MM: I was interested specifically in this area called Green Point on the western part of Newfoundland. It’s a geological site formed during the Ordovician period almost 500m years ago. Newfoundland had been fused with Scotland and Ireland, and when North America broke away, the two landmasses shared similar faultlines for a time. I was interested in the fact that, historically, there was this connection to these two landmasses and to my ancestors. I was looking at this place where my ancestors had lived many lives on both sides of this great divide. I’m standing on the precipice between these two worlds. I have these bottles on my back and I’m either letting these bottles go out into the ocean or I’m collecting them. For me, the messages in them represent our story that I feel this urgent need to preserve and the hope that in releasing the stories someone will be listening on other side of the world and receive them.

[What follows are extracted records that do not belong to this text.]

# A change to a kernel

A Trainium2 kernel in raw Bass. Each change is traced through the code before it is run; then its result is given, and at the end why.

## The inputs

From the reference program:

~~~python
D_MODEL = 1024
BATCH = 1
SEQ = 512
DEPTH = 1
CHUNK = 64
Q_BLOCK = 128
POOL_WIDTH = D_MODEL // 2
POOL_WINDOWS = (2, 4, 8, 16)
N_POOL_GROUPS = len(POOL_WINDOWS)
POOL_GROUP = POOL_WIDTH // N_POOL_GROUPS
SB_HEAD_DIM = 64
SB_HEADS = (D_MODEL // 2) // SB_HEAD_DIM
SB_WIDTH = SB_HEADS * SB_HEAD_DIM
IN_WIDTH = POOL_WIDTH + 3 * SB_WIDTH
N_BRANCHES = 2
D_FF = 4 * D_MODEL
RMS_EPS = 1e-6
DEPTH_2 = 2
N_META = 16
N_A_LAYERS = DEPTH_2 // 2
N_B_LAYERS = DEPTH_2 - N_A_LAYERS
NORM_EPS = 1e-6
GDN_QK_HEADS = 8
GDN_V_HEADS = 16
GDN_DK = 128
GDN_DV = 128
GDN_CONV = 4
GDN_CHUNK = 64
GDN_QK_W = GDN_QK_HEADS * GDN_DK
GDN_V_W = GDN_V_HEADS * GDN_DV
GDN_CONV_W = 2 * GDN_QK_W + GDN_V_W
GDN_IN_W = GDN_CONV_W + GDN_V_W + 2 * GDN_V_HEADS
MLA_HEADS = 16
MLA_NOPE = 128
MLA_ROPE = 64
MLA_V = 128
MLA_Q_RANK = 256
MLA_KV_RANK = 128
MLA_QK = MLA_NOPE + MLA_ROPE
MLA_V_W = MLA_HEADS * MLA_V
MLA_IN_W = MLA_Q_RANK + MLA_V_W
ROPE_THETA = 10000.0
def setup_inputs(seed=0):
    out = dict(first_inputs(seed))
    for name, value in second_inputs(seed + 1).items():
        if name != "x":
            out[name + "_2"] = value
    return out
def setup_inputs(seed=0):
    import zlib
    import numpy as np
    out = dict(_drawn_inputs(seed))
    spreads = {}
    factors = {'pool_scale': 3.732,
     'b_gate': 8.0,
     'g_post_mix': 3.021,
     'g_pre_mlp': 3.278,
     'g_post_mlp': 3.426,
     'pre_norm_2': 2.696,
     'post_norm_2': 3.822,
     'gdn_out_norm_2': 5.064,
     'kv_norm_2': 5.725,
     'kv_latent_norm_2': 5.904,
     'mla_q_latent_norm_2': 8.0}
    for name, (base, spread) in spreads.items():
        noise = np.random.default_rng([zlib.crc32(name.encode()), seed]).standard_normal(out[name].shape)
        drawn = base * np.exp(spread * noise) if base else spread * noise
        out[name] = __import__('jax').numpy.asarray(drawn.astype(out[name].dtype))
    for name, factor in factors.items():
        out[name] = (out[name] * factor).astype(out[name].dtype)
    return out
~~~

EF: Time appears to be such an important element in this work. You’re looking up as if communicating with ancestors and maybe future descendants that we the viewer can’t see.

MM: It’s funny you picked that up. I wanted to look like someone was coming, or I was talking with someone, or that someone had maybe called out to me. I definitely wanted a feeling of foreboding, although it’s open-ended. This is a bit dark, but with the messages in bottles I was thinking maybe this image was taken in the future and how, as with George Orwell’s Big Brother, we are being controlled by governments and losing control over our autonomy. I was thinking about this idea of sending SOS messages and that we’d have to resort to these older ways of communicating to pass on knowledge or stories.

Meryl McMaster: As Immense as the Sky is at the Ikon Gallery, Birmingham, until 23 February 2020.